EDITORIAL GAZETA DO POVO - PR
Os
alarmantes resultados do ensino médio nacional no Ideb 2015 dispararam o
alarme sobre a necessidade de uma reforma nessa etapa da educação. A
média nacional permanece estagnada desde 2011, distanciando-se cada vez
mais da meta aceitável. O governo respondeu a isso com a edição de uma
medida provisória que promove diversas alterações no ensino médio.
Em
2012, o Indicador de Alfabetismo Funcional (Inaf) já havia chamado a
atenção para o alarmante fato de que cerca de um terço dos
universitários brasileiros não dominava habilidades básicas de leitura e
escrita.

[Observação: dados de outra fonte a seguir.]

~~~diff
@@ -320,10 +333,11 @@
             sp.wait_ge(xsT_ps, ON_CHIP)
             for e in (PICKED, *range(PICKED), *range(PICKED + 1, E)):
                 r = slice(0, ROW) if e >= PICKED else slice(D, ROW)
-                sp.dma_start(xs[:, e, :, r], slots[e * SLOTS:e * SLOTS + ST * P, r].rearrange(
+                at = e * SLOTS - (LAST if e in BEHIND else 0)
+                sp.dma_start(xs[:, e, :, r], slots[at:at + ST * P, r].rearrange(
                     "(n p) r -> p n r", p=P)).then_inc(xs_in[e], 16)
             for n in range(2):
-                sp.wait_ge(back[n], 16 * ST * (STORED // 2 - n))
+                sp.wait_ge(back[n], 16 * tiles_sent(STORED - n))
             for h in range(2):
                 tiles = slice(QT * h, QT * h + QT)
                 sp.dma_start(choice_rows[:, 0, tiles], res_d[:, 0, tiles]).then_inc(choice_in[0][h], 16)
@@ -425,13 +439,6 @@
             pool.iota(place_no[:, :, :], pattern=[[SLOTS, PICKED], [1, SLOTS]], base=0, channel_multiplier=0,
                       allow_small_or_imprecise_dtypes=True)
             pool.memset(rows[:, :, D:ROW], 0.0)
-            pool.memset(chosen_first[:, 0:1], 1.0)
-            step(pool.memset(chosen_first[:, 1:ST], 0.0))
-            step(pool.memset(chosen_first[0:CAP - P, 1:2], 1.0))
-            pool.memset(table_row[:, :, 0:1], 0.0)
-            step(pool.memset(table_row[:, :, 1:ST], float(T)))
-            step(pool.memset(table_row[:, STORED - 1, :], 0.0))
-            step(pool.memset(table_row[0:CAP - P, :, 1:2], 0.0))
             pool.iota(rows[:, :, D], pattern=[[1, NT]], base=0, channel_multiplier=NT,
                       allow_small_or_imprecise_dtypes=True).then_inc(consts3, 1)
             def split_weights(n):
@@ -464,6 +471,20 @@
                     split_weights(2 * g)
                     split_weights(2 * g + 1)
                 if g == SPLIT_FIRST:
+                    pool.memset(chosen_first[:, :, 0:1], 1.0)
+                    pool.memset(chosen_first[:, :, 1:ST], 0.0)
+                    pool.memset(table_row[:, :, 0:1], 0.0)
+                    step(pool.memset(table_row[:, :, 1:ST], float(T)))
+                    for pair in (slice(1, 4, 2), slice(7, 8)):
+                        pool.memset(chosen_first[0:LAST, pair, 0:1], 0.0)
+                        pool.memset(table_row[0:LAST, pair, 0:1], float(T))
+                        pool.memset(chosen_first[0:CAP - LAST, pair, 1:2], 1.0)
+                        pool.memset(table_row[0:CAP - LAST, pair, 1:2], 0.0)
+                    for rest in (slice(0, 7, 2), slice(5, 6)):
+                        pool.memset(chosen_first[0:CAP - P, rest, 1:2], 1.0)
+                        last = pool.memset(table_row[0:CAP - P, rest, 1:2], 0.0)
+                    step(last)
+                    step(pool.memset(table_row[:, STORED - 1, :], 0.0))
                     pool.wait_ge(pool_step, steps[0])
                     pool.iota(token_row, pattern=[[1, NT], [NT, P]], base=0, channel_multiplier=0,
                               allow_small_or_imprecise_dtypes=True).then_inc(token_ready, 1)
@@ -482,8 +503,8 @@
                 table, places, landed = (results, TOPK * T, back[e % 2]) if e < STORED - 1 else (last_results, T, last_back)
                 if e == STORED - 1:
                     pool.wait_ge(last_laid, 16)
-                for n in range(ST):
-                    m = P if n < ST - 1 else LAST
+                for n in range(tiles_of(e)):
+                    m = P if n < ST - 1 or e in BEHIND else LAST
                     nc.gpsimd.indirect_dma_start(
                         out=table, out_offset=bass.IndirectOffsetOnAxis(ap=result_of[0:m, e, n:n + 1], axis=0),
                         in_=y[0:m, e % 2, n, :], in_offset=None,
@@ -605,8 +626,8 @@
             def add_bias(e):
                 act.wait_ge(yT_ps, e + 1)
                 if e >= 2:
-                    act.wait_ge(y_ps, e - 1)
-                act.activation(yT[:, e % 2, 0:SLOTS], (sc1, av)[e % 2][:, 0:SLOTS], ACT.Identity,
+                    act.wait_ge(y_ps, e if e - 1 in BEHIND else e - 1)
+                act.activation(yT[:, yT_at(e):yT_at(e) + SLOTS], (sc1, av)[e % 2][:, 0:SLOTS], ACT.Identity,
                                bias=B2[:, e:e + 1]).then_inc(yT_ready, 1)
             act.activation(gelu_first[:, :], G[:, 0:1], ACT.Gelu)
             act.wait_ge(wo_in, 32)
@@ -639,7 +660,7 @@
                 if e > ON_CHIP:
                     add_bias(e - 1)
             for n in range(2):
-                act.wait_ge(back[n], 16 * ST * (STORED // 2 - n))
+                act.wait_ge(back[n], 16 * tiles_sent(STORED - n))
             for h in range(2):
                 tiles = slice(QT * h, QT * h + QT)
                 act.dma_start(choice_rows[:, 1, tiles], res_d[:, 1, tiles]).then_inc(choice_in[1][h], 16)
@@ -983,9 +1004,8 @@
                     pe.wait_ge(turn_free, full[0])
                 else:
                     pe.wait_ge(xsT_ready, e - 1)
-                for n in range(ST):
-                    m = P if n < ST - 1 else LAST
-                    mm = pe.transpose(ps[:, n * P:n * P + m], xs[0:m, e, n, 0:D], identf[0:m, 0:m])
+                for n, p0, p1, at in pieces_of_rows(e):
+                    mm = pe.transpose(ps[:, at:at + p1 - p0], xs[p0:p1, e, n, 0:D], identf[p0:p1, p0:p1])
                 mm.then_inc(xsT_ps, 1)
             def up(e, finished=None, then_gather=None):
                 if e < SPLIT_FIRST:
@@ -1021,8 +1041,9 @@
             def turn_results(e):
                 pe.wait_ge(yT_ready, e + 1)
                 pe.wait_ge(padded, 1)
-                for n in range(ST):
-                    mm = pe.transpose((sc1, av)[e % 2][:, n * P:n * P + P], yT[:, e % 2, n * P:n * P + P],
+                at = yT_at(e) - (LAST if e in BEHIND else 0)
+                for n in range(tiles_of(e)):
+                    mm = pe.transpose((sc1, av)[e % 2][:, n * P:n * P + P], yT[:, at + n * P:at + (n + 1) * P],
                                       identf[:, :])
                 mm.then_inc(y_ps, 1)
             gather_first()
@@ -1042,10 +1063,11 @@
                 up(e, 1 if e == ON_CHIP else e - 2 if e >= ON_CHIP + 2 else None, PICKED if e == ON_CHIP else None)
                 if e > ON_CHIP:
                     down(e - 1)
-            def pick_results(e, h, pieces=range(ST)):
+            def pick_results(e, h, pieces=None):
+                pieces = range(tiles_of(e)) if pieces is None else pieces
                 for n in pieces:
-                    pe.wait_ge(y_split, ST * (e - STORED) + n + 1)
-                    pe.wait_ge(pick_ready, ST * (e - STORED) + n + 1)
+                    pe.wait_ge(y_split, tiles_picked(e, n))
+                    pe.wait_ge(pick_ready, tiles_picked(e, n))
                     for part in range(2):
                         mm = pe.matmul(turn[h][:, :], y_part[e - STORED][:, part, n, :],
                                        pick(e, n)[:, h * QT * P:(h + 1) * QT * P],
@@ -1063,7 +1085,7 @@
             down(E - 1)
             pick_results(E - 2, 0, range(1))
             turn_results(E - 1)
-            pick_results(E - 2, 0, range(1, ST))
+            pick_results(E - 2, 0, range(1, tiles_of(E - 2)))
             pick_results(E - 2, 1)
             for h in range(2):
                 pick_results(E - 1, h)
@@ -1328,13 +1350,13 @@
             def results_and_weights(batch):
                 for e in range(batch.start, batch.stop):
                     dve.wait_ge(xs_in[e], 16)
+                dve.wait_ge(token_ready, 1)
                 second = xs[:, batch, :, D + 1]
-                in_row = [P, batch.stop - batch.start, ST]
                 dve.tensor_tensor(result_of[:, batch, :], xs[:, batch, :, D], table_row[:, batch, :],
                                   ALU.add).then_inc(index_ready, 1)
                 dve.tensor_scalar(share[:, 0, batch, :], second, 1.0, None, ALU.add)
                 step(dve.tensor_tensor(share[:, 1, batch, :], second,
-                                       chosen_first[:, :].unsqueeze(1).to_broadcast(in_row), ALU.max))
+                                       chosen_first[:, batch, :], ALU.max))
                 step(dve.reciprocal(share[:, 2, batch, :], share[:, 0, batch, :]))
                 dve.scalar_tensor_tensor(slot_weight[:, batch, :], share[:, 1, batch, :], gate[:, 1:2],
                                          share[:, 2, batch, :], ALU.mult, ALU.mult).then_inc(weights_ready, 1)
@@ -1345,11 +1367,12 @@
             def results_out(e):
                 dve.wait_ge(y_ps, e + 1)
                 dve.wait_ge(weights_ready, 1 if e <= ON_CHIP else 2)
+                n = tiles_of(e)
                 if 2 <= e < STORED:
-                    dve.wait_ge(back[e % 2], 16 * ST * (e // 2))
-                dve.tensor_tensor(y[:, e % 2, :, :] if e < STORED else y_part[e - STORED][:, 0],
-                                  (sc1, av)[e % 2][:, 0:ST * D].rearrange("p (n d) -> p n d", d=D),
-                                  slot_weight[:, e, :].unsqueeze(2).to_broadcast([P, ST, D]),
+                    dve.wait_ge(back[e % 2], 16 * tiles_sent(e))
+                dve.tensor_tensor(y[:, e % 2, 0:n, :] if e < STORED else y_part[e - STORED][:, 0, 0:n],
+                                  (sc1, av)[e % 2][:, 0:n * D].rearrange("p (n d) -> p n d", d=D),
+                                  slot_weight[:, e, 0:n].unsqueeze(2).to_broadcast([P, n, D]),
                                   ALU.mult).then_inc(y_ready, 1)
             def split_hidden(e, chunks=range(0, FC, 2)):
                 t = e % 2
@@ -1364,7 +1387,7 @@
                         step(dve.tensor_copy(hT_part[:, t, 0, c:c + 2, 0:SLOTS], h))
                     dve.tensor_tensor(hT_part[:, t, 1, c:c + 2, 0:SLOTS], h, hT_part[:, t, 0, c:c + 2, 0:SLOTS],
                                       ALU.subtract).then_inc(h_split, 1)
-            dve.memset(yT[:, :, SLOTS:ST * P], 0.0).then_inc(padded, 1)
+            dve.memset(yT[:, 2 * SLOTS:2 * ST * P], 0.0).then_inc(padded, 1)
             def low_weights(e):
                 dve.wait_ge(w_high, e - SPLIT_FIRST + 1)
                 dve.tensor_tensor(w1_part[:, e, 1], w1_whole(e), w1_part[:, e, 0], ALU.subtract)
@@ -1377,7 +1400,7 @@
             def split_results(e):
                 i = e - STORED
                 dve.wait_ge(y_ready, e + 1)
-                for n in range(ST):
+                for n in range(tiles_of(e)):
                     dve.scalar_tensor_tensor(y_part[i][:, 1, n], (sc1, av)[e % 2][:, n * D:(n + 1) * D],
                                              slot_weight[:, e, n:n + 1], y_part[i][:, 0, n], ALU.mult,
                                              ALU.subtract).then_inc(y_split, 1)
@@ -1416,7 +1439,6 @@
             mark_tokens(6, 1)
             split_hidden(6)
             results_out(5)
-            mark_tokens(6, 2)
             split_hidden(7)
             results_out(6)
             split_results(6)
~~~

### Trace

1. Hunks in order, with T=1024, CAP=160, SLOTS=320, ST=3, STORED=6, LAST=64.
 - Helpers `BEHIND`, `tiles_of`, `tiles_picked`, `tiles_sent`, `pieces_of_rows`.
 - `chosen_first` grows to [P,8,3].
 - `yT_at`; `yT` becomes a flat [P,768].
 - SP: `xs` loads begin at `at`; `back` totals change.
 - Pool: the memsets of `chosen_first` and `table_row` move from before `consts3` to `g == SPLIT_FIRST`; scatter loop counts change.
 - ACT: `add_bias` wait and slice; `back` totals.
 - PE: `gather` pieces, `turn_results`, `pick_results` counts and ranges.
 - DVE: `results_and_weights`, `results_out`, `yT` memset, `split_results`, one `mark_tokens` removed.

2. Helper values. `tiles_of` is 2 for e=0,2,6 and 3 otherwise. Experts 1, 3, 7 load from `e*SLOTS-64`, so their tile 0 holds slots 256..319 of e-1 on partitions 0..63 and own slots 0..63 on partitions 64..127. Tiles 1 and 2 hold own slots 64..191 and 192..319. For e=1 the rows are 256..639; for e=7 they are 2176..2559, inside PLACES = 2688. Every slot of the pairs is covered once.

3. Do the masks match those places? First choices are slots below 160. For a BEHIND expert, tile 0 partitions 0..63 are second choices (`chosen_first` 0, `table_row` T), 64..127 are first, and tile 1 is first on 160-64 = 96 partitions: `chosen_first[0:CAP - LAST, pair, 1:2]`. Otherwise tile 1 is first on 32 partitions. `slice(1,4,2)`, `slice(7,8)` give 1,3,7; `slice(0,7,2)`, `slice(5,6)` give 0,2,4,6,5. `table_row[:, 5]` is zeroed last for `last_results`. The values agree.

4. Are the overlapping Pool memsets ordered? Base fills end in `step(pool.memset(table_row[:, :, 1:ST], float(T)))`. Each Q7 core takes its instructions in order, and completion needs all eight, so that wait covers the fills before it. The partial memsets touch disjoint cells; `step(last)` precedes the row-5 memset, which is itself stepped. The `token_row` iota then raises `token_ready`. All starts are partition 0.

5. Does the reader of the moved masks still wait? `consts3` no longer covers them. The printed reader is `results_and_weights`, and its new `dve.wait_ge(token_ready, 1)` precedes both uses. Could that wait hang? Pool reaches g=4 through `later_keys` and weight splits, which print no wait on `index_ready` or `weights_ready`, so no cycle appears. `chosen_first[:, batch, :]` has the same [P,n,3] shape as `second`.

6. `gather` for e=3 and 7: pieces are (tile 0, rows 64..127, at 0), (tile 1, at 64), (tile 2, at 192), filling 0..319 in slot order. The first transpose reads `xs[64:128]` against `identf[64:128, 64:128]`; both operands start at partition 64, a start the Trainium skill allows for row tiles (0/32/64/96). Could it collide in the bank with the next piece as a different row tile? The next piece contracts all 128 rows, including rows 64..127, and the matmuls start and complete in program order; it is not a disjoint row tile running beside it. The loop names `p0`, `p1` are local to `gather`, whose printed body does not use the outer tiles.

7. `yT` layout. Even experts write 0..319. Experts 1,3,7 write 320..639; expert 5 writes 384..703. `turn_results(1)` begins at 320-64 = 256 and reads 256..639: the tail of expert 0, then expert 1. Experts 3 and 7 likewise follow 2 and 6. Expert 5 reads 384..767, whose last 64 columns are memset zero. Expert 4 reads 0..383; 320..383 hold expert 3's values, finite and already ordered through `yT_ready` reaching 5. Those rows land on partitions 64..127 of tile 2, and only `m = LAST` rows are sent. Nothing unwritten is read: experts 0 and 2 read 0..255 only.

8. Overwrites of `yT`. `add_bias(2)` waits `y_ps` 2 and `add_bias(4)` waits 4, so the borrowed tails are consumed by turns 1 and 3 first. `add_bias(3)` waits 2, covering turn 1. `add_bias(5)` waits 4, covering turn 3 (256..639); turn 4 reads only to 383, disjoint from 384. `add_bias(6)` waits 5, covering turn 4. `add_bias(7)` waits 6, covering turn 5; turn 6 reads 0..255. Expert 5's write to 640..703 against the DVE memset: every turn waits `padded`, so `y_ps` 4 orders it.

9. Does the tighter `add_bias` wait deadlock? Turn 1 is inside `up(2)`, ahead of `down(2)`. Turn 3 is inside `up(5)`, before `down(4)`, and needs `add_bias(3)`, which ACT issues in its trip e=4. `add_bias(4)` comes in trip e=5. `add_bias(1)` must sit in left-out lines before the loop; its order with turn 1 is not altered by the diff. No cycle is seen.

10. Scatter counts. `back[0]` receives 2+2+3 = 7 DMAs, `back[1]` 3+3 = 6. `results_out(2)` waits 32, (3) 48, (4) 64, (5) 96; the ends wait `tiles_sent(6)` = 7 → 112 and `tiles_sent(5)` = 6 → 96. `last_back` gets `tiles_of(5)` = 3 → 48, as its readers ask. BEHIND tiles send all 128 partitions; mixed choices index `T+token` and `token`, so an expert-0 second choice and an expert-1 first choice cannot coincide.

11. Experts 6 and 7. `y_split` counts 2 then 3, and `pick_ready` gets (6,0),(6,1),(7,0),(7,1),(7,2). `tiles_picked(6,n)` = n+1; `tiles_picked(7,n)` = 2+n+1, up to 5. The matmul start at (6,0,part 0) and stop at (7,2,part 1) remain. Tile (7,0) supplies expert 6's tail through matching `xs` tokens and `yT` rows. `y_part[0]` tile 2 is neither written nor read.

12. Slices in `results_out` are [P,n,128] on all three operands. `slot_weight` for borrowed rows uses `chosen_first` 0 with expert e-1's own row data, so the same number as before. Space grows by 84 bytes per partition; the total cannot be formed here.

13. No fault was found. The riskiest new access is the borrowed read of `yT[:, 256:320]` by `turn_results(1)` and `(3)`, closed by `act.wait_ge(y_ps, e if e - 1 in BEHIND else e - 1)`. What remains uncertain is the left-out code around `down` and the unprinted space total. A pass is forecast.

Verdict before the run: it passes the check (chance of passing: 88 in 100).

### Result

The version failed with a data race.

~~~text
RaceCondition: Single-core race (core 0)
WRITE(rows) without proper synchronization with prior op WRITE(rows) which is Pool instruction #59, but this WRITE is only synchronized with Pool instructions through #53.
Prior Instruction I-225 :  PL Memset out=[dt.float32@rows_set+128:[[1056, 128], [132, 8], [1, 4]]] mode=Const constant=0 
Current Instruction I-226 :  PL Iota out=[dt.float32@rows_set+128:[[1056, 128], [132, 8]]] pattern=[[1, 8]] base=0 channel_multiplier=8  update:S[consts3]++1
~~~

Só isso mostra que, de fato, há urgência na melhora do ensino
médio. Mas não o tipo de urgência definida pelo artigo 62 da
Constituição, que justifica o uso de medidas provisórias pela
Presidência da República. É bom que o governo federal queira mostrar que
tem um plano e pretende executá-lo, mas essa sinalização ocorreria da
mesma forma caso o Executivo enviasse ao Legislativo um projeto de lei
para análise e discussão entre os representantes eleitos pelo povo.
Embora
o próprio texto da MP ainda deixe margem para muitas definições a
posteriori, especialmente no caso do currículo, já se pode fazer uma
análise das propostas do governo. Chamou especial atenção da opinião
pública o fato de que só serão obrigatórias as disciplinas de Língua
Portuguesa, Matemática (ambas nos três anos do ensino médio) e Inglês
(não necessariamente em todos os três anos), ficando o restante sujeito
às diretrizes da Base Nacional Comum Curricular, ainda em discussão.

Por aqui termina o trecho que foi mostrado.